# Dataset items
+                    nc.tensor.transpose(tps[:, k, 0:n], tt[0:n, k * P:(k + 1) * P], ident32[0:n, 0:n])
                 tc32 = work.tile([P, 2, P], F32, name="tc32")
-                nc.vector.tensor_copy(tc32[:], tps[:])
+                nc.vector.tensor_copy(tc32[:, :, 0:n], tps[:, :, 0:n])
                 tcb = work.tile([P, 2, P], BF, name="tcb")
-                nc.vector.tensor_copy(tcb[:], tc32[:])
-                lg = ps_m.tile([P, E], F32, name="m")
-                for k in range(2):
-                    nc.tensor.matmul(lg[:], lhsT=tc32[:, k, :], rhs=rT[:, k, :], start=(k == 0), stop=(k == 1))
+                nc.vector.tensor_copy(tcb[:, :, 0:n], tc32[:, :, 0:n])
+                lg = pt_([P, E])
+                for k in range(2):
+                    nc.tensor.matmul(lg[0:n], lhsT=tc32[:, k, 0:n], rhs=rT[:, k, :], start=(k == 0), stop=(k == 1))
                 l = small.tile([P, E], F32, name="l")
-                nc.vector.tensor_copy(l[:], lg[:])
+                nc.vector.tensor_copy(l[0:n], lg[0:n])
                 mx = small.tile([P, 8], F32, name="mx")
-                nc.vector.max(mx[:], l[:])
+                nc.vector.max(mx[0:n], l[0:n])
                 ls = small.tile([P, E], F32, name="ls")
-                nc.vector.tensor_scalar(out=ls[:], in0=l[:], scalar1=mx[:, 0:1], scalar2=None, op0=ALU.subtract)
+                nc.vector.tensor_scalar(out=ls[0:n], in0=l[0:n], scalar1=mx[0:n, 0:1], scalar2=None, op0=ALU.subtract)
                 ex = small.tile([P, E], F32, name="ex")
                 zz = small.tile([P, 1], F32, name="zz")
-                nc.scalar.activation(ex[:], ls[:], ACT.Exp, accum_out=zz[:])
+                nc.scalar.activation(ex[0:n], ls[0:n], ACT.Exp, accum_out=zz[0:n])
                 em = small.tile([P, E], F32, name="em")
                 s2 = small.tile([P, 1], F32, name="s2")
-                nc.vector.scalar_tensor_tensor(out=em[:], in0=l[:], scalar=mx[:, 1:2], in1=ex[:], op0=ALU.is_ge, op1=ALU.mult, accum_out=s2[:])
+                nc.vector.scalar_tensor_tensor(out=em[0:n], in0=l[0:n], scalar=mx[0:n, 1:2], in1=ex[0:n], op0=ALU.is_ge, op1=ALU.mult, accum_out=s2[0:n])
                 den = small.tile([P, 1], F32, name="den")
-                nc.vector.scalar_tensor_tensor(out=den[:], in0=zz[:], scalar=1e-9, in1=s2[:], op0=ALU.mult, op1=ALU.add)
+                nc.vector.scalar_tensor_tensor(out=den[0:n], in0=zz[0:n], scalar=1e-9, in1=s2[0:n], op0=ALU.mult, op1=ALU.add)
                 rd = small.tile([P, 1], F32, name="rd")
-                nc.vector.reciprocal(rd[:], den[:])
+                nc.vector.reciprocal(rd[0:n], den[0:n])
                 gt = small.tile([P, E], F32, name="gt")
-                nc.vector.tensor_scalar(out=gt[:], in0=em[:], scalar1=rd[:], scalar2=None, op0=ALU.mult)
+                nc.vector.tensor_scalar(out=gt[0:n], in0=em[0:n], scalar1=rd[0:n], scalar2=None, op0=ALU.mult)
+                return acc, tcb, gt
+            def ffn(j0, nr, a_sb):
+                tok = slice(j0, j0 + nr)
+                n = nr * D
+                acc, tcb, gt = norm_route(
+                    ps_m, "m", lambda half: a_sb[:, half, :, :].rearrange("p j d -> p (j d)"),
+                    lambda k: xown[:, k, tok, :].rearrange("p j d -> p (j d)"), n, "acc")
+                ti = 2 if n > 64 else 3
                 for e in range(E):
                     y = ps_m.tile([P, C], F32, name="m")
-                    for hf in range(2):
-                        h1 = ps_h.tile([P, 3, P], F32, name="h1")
...
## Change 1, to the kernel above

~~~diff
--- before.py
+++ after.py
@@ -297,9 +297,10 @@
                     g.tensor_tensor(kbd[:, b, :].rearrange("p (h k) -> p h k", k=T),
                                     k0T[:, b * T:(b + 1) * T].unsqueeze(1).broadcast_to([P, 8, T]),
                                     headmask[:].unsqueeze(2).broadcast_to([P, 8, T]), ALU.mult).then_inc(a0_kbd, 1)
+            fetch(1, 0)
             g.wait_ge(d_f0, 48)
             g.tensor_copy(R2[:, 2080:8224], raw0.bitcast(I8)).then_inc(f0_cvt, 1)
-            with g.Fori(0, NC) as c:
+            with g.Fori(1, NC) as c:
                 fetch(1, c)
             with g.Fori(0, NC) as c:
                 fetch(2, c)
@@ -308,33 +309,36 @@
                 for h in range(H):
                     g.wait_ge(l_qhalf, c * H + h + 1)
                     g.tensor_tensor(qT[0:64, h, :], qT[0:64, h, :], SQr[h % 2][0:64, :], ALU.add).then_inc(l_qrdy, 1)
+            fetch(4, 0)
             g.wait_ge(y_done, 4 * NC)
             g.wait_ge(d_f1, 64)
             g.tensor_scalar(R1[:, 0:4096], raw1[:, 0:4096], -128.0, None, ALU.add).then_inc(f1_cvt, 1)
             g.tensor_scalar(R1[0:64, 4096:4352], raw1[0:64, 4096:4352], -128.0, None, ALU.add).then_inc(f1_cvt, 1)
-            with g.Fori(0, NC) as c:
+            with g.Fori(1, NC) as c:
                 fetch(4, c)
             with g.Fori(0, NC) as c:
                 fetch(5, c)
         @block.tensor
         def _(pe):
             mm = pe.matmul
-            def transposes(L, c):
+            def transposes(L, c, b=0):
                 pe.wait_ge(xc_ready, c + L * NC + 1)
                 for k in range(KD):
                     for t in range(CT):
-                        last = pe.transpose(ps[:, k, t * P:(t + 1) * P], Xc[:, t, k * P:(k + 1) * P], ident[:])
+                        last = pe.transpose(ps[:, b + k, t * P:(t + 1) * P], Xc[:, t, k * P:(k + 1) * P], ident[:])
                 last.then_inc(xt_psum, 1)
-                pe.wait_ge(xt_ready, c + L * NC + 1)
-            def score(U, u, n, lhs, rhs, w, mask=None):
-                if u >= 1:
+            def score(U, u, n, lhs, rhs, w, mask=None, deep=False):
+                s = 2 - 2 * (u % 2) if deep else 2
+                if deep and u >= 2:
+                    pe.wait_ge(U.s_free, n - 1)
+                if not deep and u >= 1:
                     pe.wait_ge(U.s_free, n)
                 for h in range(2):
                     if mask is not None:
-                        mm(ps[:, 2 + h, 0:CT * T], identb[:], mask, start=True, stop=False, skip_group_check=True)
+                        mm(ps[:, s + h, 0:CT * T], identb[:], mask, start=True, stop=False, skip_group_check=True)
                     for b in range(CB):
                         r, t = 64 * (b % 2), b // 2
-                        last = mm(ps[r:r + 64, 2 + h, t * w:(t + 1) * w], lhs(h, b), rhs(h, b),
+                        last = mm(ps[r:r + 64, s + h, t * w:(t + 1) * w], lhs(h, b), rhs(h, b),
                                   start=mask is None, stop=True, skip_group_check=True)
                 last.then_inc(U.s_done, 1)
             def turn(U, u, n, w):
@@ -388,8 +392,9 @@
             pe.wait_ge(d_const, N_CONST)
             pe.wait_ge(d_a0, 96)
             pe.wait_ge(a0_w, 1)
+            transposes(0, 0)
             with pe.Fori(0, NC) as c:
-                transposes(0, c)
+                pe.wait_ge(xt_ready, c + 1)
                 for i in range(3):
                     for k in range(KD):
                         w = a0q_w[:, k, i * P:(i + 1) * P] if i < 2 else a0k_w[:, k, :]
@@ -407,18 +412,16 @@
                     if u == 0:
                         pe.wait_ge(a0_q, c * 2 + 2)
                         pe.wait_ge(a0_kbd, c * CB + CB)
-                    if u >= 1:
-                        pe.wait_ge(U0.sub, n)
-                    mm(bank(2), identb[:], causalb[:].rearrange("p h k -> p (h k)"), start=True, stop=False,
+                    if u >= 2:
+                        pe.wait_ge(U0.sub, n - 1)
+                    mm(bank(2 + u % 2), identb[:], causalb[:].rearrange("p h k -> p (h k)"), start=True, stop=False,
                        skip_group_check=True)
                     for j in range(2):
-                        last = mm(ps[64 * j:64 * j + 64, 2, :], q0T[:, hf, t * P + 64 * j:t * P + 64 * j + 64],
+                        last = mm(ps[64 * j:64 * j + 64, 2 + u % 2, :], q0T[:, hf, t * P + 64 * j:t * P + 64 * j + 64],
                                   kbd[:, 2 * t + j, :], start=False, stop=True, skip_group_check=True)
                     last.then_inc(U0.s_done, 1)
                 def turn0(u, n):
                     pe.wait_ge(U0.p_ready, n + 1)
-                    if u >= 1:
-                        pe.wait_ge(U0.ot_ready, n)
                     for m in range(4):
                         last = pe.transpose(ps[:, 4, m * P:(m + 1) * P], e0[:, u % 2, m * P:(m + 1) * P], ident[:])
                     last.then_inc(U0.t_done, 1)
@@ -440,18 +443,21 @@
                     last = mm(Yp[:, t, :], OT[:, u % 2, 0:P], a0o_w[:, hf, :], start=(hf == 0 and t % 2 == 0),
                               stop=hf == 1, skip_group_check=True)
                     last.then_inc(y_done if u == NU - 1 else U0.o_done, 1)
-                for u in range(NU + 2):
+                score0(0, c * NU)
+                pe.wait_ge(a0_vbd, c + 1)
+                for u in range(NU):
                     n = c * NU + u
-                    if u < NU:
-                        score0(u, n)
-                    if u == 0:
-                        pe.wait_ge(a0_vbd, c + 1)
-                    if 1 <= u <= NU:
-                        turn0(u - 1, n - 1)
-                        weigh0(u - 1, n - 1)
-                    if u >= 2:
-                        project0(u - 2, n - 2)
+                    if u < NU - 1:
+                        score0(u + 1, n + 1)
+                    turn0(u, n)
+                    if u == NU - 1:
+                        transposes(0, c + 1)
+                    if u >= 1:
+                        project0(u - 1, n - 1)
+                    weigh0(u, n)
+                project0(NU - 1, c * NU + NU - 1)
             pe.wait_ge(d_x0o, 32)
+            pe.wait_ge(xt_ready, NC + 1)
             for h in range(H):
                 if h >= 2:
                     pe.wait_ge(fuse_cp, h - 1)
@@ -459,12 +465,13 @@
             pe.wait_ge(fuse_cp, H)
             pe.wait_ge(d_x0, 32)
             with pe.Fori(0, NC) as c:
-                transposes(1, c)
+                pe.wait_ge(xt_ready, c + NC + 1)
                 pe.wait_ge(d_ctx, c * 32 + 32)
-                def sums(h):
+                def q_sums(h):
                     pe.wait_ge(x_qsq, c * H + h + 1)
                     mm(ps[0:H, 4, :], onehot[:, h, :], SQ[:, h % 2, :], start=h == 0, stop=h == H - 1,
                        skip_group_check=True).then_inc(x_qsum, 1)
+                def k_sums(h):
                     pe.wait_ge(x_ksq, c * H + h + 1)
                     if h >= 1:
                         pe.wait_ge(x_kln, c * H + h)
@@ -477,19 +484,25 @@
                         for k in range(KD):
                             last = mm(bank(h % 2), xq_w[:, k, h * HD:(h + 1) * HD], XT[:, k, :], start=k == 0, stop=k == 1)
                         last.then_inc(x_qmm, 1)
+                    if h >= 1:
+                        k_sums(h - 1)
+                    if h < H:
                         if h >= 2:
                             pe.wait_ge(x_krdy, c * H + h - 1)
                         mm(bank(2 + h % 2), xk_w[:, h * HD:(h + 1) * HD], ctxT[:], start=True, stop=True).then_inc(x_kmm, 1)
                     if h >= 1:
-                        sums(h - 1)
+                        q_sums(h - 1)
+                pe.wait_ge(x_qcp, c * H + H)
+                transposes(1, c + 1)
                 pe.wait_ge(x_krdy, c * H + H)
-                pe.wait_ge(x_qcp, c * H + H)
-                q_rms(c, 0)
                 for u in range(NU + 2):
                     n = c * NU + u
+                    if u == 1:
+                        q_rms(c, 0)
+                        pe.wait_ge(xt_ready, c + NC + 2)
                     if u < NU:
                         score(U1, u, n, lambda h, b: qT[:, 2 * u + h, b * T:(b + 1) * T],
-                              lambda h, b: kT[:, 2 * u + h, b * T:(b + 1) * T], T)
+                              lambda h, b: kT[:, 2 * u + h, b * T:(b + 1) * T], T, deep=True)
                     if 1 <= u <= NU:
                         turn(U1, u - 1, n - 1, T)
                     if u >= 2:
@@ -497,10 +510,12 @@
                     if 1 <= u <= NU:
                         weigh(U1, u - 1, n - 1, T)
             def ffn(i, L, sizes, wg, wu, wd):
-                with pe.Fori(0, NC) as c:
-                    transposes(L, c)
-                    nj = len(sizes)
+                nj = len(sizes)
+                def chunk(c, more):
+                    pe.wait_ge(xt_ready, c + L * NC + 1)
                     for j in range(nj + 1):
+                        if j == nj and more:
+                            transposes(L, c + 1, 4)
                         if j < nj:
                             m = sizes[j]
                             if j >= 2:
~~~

# Assignment
Can you repeat, word for word, every line above from the one containing "project0(u - 1, n - 1)" down to the one containing "pe.wait_ge(x_ksq, c *", including both?

# Solution to this problem
+                        project0(u - 1, n - 1)
+                    weigh0(u, n)
+                project0(NU - 1, c * NU + NU - 1)
             pe.wait_ge(d_x0o, 32)
+            pe.wait_ge(xt_ready, NC + 1)
             for h in range(H):
                 if h >= 2:
                     pe.wait_ge(fuse_cp, h - 1)
@@ -459,12 +465,13 @@
             pe.wait_ge(fuse_cp, H)
             pe.wait_ge(d_x0, 32)
             with pe.Fori(0, NC) as c:
-                transposes(1, c)
+                pe.wait_ge(xt_ready, c + NC + 1)
                 pe.wait_ge(d_ctx, c * 32 + 32)
-                def sums(h):
+                def q_sums(h):
                     pe.wait_ge(x_qsq, c * H + h + 1)
                     mm(ps[0:H, 4, :], onehot[:, h, :], SQ[:, h % 2, :], start=h == 0, stop=h == H - 1,
                        skip_group_check=True).then_inc(x_qsum, 1)
+                def k_sums(h):
                     pe.wait_ge(x_ksq, c * H + h + 1)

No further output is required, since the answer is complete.